British hate preacher`s permission needed for jihad, witness tells trial
An American Muslim convert told the New York trial of British hate preacher Abu Hamza on Friday how the cleric`s permission was required if recruits wanted to fight in Afghanistan.
London: An American Muslim convert told the New York trial of British hate preacher Abu Hamza on Friday how the cleric`s permission was required if recruits wanted to fight in Afghanistan.
David Smith, who converted to Islam in 1997 at age 17, said he listened in Seattle to recordings of Abu Hamza`s sermons and discussed with British radical Feroz Abbasi, who was later jailed at Guantanamo Bay, how to go fight in Afghanistan.
"To go to the mountains for jihad, I had to make myself available to the Sheikh," Smith told the court in reference to Abu Hamza, the 56-year-old Egyptian-born cleric then living in London.

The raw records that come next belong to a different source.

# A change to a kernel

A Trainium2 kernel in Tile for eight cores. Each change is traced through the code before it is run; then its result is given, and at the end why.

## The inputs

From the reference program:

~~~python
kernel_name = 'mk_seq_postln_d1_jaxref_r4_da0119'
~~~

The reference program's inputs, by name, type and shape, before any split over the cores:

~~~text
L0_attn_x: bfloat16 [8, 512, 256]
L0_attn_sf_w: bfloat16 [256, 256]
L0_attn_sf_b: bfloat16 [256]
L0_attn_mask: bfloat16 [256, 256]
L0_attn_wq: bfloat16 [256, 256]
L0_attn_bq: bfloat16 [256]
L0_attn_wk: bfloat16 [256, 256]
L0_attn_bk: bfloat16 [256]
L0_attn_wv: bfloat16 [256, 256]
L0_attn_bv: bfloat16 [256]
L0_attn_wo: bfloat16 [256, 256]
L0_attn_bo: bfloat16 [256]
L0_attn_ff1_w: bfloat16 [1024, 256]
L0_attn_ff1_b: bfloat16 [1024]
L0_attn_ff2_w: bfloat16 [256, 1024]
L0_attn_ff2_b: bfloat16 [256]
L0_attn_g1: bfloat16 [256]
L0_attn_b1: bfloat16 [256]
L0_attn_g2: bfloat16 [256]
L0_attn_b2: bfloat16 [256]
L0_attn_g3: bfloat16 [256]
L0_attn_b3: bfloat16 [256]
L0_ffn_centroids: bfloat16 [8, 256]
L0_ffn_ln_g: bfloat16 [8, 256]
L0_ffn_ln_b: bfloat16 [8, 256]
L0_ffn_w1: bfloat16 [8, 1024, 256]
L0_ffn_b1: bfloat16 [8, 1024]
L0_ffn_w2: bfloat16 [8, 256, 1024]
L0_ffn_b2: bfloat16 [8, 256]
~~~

"He would grant me permission to go up to the mountains for jihad," Smith told the Manhattan federal court.
Smith duly went to London in 1999 to meet Abu Hamza at Finsbury Park mosque. He said he also received weapons training from a Swedish Muslim called Osama Kassir, known as Abu Kadija, at a mosque in Seattle with five or six others.
Kassir taught them how to take apart and assemble an AK-47, how to make a silencer and explained how a bullet "tumbles and rips up flesh," Smith said.
US prosecutors say Abu Hamza had sent Kassir and Haroon Agwat, a British Muslim, to the United States to set up an Al-Qaeda-inspired training camp at Bly in the northwestern state of Oregon.
Kassir flew to Seattle from London with his wife and children in late 1999. Agwat, who later died in Afghanistan, went too.
Smith, who is no longer a Muslim, never traveled to Afghanistan.
Mustafa Kamel Mustafa, better known in Britain as Abu Hamza al-Masri, is pleading not guilty to 11 kidnapping and terror charges which pre-date the 9/11 attacks.
He faces the rest of his life in a maximum security US prison if convicted by the 12-member jury after a trial that is expected to last four to five weeks.Dressed in a T-shirt and grey trousers, his hair and beard white, Abu Hamza has closely followed all court proceedings, taking notes on Friday with a special prosthesis.
He is blind in one eye and lost both arms, blown off at the elbow, in an explosion in Afghanistan years ago.
He is set to take the stand himself during the trial.
On Thursday, the US prosecution laid out its case, branding Abu Hamza a "global exporter of violence and terrorism" intent on waging war against non-Muslims.
It is the second high-profile terror trial heard in a Manhattan federal court after Osama bin Laden`s son-in-law, former Al-Qaeda spokesman Suleiman Abu Ghaith was convicted on March 26.
Abu Hamza`s charges relate to the 1998 kidnapping in Yemen of 16 Western tourists, four of whom were killed, and conspiracy to set up an Al-Qaeda-style training camp in Oregon in late 1999.
He is also accused of providing material support to bin Laden`s terror network, of wanting to set up a computer lab for the Taliban and of sending recruits for terror training in Afghanistan.
His defense lawyer Joshua Dratel told the court on Thursday that his client`s "harsh" anti-US and anti-Israeli opinions may be unpalatable, but that they were only words, not actions.
The trial marks the culmination of a 10-year legal battle.
He was first indicted in the United States in 2004 and served eight years in prison in Britain before losing his last appeal in the European Court of Human Rights against extradition.